Безусловно, ваши аргументы были тактически уместны. Но их достоинство состоит прежде всего в том, что вы осознанно использовали логику современной уголовной системы против нее самой. Вы показали, что смертная казнь не может функционировать в рамках такой системы. Но именно об этом и говорит Жан Лапланш, утверждая, что система опасна.
<...>
Р. Бадантер: Но судить страшно! Институт правосудия может функционировать лишь в той мере, в какой он освобождает судью от его страха. Чтобы этого достичь, судья должен знать, во имя каких ценностей он приговаривает или оправдывает. До настоящего времени все было просто. Менялись политические режимы, но не общественные ценности. Судьям было легко. Но сегодня, в меняющемся обществе, от чьего имени и во имя каких ценностей судить?

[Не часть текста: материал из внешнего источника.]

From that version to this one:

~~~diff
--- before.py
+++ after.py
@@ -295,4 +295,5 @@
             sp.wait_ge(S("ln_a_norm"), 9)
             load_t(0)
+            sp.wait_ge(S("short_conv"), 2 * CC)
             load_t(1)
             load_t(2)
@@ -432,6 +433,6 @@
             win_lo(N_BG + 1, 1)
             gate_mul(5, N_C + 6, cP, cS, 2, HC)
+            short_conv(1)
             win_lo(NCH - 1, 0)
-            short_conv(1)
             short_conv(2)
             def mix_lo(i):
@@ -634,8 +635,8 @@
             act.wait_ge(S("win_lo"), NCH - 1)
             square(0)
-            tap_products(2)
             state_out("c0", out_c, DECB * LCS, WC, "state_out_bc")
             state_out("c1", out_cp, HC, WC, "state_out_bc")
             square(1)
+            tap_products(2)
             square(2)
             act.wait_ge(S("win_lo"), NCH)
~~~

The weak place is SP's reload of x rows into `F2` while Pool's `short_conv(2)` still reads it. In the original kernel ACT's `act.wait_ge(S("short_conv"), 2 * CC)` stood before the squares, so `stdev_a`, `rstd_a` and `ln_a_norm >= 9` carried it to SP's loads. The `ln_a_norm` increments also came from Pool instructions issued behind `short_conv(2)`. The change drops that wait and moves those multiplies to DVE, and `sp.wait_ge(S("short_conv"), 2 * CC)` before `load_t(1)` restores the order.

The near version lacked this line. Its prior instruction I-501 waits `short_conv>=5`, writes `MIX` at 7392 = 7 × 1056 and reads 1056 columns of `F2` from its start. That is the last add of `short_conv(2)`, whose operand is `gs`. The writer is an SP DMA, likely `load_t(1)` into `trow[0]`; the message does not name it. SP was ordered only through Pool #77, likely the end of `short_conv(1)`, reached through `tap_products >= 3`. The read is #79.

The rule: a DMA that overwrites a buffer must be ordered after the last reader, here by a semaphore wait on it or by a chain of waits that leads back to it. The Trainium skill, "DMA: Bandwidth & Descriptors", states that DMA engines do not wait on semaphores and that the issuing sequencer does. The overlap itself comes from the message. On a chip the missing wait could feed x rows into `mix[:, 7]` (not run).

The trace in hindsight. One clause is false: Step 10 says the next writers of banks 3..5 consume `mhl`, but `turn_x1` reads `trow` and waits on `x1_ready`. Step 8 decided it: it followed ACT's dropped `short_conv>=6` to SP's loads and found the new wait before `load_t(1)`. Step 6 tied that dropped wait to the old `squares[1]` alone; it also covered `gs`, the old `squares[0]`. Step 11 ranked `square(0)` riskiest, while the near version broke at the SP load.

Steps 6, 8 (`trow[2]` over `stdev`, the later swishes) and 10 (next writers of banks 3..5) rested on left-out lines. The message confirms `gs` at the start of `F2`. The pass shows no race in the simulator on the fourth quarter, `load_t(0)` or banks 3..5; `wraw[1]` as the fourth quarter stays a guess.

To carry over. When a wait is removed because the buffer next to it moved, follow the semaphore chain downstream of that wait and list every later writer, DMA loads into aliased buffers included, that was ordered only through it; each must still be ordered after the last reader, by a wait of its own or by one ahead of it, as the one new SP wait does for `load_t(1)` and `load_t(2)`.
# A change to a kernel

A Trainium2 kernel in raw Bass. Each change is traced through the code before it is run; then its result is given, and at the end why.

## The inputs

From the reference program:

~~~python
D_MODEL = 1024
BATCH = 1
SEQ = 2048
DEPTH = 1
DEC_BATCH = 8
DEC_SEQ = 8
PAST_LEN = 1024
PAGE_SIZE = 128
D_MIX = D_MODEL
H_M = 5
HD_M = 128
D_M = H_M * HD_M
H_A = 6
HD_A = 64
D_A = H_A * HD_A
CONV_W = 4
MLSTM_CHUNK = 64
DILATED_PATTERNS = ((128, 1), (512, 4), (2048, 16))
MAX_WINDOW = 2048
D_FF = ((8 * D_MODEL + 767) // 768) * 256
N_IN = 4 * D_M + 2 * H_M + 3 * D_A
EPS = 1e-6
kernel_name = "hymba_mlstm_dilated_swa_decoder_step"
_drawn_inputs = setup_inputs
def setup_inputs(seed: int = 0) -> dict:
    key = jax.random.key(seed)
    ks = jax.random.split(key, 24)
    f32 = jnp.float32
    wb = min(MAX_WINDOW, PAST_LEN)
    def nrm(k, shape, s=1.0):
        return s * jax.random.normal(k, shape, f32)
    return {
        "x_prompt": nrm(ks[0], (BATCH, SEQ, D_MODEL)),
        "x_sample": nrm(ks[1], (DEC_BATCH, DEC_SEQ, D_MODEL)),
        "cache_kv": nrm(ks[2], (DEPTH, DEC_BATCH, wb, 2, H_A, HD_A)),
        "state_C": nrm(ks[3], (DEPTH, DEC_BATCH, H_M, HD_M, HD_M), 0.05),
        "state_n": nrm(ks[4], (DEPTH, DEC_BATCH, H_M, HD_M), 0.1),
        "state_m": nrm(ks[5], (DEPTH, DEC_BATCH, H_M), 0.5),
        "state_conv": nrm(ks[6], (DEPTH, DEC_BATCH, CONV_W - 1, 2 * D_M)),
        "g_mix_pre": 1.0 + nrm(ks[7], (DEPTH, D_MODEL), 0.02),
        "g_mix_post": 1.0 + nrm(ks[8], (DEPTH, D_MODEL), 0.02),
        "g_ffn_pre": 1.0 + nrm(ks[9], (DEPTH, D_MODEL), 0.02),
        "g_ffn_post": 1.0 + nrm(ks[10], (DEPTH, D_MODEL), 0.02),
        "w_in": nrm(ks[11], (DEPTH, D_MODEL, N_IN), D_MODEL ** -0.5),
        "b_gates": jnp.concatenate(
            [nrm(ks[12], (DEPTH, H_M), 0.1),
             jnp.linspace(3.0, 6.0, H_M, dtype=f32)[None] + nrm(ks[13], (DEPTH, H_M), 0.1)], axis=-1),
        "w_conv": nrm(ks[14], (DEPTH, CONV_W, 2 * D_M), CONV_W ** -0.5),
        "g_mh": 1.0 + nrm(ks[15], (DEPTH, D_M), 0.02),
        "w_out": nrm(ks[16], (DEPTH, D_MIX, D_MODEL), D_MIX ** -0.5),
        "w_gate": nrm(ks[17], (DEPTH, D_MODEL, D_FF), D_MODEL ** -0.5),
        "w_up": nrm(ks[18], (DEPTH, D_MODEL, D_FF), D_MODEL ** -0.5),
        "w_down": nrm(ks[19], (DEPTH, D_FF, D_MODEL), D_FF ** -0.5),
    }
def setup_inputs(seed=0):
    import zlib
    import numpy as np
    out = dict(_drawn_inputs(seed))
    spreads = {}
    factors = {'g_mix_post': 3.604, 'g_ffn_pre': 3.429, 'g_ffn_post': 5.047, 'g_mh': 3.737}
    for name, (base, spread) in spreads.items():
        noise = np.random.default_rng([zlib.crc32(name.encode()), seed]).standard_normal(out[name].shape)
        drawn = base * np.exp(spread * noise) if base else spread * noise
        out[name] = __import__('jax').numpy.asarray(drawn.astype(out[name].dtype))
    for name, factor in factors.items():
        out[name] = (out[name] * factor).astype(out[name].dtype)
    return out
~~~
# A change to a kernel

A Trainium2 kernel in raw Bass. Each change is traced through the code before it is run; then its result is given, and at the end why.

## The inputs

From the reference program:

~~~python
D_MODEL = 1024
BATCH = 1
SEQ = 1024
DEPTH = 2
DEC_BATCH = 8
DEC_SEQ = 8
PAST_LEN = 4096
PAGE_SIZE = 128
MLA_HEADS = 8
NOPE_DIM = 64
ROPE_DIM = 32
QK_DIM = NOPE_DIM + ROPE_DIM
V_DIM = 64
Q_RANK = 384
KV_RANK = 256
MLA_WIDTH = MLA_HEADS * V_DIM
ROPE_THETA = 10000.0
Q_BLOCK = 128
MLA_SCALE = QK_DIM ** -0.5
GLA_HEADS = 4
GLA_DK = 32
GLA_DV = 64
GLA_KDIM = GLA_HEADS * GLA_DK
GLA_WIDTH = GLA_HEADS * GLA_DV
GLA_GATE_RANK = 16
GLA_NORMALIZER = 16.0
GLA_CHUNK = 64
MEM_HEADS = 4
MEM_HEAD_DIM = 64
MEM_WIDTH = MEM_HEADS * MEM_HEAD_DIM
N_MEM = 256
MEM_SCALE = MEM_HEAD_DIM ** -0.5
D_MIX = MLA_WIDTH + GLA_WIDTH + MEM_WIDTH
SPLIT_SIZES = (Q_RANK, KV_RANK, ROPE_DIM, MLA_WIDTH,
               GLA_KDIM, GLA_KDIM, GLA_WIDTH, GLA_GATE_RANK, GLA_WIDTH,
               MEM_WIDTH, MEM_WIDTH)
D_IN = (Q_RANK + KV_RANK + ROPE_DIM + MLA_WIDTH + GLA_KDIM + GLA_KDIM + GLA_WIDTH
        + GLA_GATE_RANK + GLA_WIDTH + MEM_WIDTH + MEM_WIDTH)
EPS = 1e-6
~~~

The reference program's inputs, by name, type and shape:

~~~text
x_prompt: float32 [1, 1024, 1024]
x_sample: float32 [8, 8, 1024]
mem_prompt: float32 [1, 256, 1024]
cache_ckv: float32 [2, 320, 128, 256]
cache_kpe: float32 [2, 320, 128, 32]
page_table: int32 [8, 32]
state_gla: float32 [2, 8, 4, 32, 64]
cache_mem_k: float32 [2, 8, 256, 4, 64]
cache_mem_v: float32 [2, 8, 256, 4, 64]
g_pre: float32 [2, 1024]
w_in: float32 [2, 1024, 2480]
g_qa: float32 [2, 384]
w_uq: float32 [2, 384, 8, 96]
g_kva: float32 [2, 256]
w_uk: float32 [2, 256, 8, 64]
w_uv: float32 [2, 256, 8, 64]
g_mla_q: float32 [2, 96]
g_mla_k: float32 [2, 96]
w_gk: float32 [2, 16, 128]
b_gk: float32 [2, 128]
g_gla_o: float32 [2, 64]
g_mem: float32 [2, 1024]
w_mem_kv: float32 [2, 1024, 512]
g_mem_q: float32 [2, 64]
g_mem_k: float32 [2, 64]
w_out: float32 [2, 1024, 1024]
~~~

М. Фуко: Боюсь, опасно, чтобы судьи и дальше судили в одиночестве, избавленные от страха и вопросов о том, от чьего имени они судят, по какому праву, кого судят, каким образом и кто они сами ― те, кто судит. Пусть они обеспокоятся, как обеспокоены мы, обнаруживая, что особого беспокойства они не испытывают. Кризис правосудия только начался. И пусть продолжается.